When an exception occurs, it causes the flow of program execution to be transferred to a predesignated catcher block of code. The exception carries with it an object that contains information about the situation that caused the exception. The Java compiler requires that a method either declare the exceptions it can generate or catch and deal with them itself. This promotes error information to the same level of importance as argument and return typing. As a Java programmer, you know precisely what exceptional conditions you must deal with, and you have help from the compiler in writing correct software that doesn't leave them unhandled.

Multithreading

Applications today require a high degree of parallelism. Even a very single-minded application can have a complex user interface. As machines get faster, users become more sensitive to waiting for unrelated tasks that seize control of their time. Threads provide efficient multiprocessing and distribution of tasks. Java makes threads easy to use because support for them is built into the language.

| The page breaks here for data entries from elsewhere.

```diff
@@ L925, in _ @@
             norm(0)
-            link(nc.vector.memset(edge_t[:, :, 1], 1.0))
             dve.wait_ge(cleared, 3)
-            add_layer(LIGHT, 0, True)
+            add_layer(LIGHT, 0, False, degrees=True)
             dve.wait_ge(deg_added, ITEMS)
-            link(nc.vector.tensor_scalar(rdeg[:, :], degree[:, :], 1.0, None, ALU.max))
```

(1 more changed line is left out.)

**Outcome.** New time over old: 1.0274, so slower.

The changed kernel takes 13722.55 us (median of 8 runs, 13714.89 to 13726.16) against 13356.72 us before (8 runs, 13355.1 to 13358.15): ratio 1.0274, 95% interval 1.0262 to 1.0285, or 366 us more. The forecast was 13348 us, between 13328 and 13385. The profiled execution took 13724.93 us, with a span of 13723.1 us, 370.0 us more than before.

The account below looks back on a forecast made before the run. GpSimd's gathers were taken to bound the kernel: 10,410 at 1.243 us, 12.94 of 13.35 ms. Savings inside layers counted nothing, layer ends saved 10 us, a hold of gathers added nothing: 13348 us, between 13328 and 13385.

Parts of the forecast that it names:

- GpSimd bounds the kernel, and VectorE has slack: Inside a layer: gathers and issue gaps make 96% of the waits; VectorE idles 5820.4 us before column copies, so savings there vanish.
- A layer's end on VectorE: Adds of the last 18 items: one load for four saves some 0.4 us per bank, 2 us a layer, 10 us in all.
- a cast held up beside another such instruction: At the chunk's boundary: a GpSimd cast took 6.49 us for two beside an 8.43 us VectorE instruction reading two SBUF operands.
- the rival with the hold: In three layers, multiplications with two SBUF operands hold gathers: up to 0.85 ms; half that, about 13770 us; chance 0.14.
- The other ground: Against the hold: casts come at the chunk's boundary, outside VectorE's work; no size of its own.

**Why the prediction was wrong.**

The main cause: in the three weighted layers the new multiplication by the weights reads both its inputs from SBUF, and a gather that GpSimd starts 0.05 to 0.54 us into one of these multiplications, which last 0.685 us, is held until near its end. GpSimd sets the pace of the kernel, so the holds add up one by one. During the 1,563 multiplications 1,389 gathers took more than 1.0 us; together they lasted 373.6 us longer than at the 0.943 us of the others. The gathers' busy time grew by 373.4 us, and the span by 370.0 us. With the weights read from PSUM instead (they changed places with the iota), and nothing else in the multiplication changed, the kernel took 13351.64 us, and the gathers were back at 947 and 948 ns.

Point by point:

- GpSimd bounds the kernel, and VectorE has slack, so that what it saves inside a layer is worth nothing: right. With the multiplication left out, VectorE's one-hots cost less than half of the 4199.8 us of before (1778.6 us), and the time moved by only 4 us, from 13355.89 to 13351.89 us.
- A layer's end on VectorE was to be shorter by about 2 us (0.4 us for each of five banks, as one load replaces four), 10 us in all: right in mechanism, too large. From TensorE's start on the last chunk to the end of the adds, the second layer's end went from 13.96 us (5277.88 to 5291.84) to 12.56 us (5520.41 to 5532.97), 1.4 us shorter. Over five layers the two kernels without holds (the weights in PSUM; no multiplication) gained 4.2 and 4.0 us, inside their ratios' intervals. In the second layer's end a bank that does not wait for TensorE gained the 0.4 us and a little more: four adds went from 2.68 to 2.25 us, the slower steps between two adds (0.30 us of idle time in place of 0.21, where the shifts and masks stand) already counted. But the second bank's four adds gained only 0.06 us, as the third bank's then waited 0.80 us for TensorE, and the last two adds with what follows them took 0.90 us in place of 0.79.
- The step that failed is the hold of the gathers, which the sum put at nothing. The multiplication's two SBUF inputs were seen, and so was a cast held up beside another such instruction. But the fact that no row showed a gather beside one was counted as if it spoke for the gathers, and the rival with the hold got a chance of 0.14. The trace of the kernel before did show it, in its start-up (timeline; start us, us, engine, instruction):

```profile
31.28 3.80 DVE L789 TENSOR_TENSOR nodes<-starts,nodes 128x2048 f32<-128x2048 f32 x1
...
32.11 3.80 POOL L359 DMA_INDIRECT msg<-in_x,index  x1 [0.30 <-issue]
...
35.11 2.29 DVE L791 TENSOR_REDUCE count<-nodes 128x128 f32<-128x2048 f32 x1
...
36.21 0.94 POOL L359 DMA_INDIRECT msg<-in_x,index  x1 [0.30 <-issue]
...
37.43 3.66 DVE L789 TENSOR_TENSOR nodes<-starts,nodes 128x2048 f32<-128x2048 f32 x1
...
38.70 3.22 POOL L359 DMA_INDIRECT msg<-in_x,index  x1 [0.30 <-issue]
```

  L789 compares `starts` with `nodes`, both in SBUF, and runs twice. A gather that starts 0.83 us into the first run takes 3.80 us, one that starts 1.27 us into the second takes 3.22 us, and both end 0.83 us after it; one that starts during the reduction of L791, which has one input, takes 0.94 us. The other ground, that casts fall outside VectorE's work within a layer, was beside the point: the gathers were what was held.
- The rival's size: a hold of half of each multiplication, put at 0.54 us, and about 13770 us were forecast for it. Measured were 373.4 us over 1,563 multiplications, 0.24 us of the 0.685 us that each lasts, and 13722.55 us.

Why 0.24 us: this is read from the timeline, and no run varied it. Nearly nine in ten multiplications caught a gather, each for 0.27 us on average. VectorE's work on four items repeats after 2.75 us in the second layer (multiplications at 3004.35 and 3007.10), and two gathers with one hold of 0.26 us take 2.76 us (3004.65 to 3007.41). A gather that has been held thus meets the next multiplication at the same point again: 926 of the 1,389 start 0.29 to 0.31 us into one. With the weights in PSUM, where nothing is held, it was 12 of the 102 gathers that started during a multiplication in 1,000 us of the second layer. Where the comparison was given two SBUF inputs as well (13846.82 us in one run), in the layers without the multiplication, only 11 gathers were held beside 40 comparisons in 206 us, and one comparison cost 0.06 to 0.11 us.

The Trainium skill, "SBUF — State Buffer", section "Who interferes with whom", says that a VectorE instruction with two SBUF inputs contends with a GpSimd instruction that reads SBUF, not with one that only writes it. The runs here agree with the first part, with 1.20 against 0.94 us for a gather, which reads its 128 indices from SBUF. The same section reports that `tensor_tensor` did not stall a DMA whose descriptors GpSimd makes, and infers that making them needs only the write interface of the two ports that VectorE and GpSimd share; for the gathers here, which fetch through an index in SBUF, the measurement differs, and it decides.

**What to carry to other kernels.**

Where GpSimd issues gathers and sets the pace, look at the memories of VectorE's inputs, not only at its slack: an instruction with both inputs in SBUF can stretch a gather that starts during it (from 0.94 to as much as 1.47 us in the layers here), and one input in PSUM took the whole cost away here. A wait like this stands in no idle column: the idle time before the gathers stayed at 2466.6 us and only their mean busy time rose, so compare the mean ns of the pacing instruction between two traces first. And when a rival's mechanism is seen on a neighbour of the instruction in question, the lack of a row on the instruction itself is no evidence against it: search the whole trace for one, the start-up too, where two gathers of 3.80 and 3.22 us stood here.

Concurrency is nice, but there's more to programming with threads than just performing multiple tasks simultaneously. In many cases, threads need to be synchronized, which can be tricky without explicit language support. Java supports synchronization based on the monitor and condition model developed by C.A.R. Hoare--a sort of lock and key system for accessing resources. A keyword, synchronized, designates methods for safe, serialized access within an object. Only one synchronized method within the object may run at a given time. There are also simple, primitive methods for explicit waiting and signaling between threads interested in the same object.

Learning to program with threads is an important part of learning to program in Java. See Chapter 6, Threads for a discussion of this topic. For complete coverage of threads, see Java Threads, by Scott Oaks and Henry Wong (O'Reilly & Associates).

Scalability

At the lowest level, Java programs consist of classes. Classes are intended to be small, modular components. They can be separated physically on different systems, retrieved dynamically, and even cached in various distribution schemes. Over classes, Java provides packages, a layer of structure that groups classes into functional units. Packages provide a naming convention for organizing classes and a second level of organizational control over the visibility of variables and methods in Java applications.

Within a package, a class is either publicly visible or protected from outside access. Packages form another type of scope that is closer to the application level. This lends itself to building reusable components that work together in a system. Packages also help in designing a scalable application that can grow without becoming a bird's nest of tightly coupled code dependency.